Once, judging American "light" lagers, I asked a brewing scientist colleague what flavours we should be experiencing. "None," she answered brightly.
Like all such judges, they were astonishingly good at saying why they thought a beer was bad: a hint of oxidation (cardboardy flavours); too much diacetyl (butterscotch, death in a lager but desirable in some types of ale); excessive dimethyl sulphide (new-mown hay; good in a lager, but should be only a hint). Positive judgments tend to be by default: "clean, well-balanced." Once, judging American "light" lagers, I asked a brewing scientist colleague what flavours we should be experiencing. "None," she answered brightly.
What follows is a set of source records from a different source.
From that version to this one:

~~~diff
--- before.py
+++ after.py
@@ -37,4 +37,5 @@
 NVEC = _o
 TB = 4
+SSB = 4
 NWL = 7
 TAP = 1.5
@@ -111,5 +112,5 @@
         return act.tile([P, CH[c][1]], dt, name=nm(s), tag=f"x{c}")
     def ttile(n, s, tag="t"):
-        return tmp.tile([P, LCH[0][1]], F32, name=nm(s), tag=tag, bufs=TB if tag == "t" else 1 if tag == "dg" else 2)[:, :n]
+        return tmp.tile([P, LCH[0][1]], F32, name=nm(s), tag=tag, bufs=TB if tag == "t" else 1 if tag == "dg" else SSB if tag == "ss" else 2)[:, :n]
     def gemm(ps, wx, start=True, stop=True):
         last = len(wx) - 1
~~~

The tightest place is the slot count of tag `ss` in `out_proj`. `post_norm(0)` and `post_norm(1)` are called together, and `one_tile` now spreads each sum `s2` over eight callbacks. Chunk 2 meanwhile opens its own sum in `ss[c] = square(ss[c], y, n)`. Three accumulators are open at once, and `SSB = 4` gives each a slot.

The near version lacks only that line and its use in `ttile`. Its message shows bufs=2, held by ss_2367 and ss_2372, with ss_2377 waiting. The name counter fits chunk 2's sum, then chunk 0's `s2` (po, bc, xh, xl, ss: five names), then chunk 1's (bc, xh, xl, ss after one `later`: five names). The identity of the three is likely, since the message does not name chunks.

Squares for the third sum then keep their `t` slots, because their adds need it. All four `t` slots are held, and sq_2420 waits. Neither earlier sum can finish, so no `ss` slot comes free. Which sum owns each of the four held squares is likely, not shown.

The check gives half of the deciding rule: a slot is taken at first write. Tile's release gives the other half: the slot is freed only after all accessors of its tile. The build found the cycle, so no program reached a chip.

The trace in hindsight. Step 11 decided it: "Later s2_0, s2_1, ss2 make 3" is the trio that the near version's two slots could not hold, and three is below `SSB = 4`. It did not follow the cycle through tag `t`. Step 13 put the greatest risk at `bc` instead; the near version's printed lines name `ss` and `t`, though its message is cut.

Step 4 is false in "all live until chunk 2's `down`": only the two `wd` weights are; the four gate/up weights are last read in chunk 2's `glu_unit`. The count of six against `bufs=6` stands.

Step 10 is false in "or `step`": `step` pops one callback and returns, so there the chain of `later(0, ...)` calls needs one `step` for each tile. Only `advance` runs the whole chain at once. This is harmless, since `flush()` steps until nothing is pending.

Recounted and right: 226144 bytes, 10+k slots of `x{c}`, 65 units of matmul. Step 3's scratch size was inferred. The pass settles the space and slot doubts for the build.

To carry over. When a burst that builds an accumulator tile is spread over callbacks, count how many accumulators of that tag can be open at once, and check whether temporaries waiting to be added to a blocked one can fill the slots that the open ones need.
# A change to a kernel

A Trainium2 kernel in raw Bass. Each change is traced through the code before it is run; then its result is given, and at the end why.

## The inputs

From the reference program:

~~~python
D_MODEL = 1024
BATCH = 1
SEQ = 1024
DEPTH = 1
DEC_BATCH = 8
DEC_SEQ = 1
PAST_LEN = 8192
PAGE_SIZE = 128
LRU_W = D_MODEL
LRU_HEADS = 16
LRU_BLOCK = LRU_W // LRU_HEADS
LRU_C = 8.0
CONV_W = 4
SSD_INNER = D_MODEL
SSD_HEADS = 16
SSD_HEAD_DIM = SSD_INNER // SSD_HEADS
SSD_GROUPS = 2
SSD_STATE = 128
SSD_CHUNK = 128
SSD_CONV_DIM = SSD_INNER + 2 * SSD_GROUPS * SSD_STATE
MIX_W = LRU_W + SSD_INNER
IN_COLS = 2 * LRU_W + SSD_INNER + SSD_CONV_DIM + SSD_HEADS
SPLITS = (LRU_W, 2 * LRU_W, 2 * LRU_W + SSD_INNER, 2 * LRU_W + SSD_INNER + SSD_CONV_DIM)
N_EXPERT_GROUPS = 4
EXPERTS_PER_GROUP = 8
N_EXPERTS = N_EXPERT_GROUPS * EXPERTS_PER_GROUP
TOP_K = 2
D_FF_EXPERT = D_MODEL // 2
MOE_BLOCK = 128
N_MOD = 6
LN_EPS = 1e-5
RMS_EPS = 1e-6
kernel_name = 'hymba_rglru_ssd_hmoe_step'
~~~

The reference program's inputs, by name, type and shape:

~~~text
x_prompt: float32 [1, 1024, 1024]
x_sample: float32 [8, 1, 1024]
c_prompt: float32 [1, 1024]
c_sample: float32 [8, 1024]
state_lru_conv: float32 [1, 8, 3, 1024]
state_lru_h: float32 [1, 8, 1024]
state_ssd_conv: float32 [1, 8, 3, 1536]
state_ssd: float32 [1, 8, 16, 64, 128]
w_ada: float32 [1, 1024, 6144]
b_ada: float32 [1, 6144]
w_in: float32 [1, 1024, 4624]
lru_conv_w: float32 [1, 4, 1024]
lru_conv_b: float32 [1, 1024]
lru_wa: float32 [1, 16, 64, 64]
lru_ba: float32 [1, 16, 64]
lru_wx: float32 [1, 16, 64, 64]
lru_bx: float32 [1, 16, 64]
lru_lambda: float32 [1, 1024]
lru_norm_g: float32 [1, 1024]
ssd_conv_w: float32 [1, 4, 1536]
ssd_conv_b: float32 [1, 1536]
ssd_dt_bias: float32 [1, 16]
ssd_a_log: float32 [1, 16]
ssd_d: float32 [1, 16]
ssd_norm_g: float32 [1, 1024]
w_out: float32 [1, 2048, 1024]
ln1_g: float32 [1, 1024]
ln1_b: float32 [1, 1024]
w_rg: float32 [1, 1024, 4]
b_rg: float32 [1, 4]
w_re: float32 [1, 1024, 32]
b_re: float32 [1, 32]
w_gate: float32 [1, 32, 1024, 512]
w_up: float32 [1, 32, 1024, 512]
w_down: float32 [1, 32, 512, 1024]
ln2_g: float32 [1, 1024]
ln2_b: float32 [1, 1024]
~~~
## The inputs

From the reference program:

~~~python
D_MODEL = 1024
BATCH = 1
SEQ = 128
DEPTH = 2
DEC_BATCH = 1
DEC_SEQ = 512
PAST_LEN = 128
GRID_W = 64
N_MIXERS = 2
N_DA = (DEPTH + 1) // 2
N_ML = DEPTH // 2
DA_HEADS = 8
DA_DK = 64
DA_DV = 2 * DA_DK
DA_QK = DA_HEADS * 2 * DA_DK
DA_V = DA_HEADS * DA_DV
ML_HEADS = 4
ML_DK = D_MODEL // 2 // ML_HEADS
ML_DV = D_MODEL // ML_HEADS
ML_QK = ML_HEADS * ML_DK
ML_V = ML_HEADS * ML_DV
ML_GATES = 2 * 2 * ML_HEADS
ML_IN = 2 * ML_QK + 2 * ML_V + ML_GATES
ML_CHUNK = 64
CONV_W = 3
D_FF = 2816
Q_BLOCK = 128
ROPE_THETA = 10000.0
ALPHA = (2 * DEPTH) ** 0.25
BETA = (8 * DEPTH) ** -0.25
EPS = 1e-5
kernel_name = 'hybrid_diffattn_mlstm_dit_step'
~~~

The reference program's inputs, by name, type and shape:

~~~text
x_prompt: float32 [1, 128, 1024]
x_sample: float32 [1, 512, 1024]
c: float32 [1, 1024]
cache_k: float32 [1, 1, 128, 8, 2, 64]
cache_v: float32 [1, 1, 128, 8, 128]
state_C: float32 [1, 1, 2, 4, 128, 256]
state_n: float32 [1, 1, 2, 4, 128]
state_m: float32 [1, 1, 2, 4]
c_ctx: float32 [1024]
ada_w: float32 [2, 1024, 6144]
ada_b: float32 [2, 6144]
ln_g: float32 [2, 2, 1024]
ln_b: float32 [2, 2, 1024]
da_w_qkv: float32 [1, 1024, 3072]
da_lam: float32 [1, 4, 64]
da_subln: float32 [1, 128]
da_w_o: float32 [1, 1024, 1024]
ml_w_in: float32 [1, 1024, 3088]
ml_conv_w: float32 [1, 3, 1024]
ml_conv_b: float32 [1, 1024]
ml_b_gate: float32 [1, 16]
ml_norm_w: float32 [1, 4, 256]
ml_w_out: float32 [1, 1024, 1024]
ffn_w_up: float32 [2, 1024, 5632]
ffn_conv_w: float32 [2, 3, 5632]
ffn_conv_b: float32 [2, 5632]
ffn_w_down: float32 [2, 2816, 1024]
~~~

The Australians had invited me, as a writer on beer, specifically to report the good news: the positive aromas and flavours, not so much in their mass-market lagers but in the more specialised beers from smaller breweries. "Boutique" beers are not as well understood in Australia as they are in Britain and the U.S. The Australians also hoped that my presence as an author with a new book would attract press interest to the judging. That worked.
I had hardly started on Australian lagers (beer no. 814: "hint dimethyl sulphide; very dry start; then malty sweetness; spritzy and refreshing" - later turned out to be Fourex) than I had to retire to answer questions from the press.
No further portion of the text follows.